How do the results compare to the regression analysis? Note that, for one thing, the defaults are switched so that the terms here are all negative. You should also see that the point estimate is the same, but the other values are slightly different.

What is going on? There is a slightly different assumption that the linear regression model uses compared to the two-sample T-test. The regression model assumes that the variation is the of price is the same in both groups and the two-sample T-test doesn’t. That is where the discrepency arises. This isn’t anything to worry about, but I just wanted you to have seen it.

  1. Finally, run a regression for price as a function of color_good
  1. and the nusiance variables carat, cut, and clarity:
tmod_linear_regression(price ~ color_good + carat + cut + clarity, data = diamonds)
## 
## Linear regression; T-Test
## 
##  H0: Difference in conditional mean is zero
##  HA: Difference in conditional mean is non-zero
## 
##  Test statistic: t = -7.4685
##  P-value: 1.783e-13
## 
##  Parameter: mean(price|poor) - mean(price|good)
##             after controlling for -- carat; cut; clarity
##  Point estimate: -609.67
##  Confidence interval: [-769.86, -449.47]
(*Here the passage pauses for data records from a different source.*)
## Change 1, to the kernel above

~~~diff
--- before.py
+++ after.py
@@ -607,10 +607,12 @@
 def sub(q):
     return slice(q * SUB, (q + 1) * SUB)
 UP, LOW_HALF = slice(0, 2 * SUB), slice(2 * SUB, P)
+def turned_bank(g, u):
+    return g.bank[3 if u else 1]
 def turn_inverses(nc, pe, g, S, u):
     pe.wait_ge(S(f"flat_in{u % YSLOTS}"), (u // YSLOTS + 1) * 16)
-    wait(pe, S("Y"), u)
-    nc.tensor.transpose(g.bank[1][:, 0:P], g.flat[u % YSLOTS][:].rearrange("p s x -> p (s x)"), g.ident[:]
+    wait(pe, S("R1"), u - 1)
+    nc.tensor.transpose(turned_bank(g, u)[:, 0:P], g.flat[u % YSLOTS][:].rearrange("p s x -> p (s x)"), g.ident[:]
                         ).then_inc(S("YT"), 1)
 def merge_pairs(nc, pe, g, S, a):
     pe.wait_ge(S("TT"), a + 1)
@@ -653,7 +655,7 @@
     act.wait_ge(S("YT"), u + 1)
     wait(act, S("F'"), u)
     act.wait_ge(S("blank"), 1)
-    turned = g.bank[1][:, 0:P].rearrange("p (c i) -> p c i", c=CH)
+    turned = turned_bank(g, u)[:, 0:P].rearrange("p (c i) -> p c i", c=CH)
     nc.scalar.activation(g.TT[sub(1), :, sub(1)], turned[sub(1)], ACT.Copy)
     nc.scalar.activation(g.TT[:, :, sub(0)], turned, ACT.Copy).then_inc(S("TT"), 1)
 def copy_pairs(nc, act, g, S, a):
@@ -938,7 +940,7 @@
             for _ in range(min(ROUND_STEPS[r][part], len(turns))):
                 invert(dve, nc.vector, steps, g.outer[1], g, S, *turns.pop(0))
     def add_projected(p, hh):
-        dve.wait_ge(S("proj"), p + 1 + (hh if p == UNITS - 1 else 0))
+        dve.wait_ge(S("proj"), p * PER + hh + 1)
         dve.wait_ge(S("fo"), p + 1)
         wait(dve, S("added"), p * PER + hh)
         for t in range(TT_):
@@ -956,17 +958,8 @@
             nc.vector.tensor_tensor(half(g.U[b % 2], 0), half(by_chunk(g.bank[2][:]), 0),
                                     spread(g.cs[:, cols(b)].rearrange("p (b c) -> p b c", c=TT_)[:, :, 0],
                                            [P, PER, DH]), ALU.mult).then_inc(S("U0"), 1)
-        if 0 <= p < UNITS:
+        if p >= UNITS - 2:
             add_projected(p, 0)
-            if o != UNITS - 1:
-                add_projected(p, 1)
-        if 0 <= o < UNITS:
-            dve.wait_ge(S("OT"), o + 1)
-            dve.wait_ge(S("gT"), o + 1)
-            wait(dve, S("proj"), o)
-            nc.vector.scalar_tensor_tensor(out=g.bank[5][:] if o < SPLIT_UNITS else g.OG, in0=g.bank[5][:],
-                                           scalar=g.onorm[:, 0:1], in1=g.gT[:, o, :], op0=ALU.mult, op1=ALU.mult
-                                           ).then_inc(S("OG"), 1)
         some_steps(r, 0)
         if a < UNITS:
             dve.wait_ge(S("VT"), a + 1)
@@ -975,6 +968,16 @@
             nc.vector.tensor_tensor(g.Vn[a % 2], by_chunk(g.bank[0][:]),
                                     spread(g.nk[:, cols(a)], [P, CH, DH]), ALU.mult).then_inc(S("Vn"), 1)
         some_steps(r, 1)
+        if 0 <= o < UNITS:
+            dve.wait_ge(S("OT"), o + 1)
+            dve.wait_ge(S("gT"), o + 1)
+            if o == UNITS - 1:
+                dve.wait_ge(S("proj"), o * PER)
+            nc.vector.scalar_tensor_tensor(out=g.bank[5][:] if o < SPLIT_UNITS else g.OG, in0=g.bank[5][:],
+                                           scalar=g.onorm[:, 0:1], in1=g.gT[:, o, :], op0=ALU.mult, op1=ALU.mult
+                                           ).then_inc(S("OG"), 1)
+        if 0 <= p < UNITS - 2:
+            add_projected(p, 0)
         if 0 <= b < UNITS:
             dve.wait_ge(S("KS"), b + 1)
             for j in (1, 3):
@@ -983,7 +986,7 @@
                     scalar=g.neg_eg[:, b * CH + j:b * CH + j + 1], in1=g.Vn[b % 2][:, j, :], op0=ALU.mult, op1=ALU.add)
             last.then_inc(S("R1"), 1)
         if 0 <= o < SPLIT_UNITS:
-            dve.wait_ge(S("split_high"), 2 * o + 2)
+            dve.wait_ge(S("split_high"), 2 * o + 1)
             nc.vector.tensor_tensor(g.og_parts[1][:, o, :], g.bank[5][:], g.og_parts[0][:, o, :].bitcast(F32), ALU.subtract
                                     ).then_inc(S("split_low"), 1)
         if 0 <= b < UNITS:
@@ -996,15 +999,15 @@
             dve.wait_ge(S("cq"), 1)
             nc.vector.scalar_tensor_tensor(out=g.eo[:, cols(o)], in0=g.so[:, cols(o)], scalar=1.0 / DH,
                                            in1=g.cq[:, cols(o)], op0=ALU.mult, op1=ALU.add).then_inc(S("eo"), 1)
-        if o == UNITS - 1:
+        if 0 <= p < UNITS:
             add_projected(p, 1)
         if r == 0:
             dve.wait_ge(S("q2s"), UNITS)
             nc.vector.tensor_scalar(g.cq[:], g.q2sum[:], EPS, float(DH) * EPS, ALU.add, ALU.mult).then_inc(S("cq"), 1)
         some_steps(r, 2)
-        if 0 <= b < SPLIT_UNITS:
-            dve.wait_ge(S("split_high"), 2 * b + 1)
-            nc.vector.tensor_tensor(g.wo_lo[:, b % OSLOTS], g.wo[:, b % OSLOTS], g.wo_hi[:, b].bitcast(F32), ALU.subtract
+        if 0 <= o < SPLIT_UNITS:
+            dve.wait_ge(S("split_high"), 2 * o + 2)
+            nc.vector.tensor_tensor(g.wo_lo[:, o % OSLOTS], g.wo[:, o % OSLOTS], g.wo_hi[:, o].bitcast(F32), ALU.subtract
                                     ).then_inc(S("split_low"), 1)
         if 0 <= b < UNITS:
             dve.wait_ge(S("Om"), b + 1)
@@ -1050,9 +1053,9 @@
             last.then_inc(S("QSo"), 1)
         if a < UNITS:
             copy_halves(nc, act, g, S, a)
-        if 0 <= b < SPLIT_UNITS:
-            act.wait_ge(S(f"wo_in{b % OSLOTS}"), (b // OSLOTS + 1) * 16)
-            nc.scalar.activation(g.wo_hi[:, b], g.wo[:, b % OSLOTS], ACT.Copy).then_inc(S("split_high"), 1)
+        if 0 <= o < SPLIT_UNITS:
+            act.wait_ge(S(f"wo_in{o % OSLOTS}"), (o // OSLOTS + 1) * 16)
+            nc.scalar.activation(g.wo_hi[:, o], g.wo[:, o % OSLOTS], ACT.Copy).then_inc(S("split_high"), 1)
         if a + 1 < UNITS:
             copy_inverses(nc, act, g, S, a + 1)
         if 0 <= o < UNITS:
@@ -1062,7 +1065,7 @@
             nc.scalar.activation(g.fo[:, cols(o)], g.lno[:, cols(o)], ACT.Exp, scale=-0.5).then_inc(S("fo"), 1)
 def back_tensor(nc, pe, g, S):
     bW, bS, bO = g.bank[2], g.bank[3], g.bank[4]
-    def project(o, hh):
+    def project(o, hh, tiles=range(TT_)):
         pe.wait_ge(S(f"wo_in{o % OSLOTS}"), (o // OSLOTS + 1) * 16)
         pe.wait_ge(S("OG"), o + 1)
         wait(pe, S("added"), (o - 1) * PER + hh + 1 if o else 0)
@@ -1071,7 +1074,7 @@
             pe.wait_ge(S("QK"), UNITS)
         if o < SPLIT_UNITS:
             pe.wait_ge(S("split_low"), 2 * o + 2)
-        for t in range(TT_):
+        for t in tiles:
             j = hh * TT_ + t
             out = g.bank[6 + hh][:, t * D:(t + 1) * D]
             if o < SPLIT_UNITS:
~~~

Notice that the output is different than in question 7 where there are multiple categories.

Regression in scientific literature

Open the following article from the British Medical Journal on “Geographical variation in glaucoma prescribing trends in England 2008–2012: an observationa ecological study”:

Read the Abstract and Methods sections. Also look at Tables 2-4. Then, try to answer the following questions (you may need to search through the rest of the paper for some of these):

  1. Is this an observational or experimental study? Observation (it even says so!)
  2. What statistical tests were used in this analysis? Are you familiar with all of them from the course? If not, what tests or statistical terms are you unfamiliar with? I found Spearman’s rank correlation and multivariate regression. There was a lot of Biological jargon but you should have understood most of the statistics.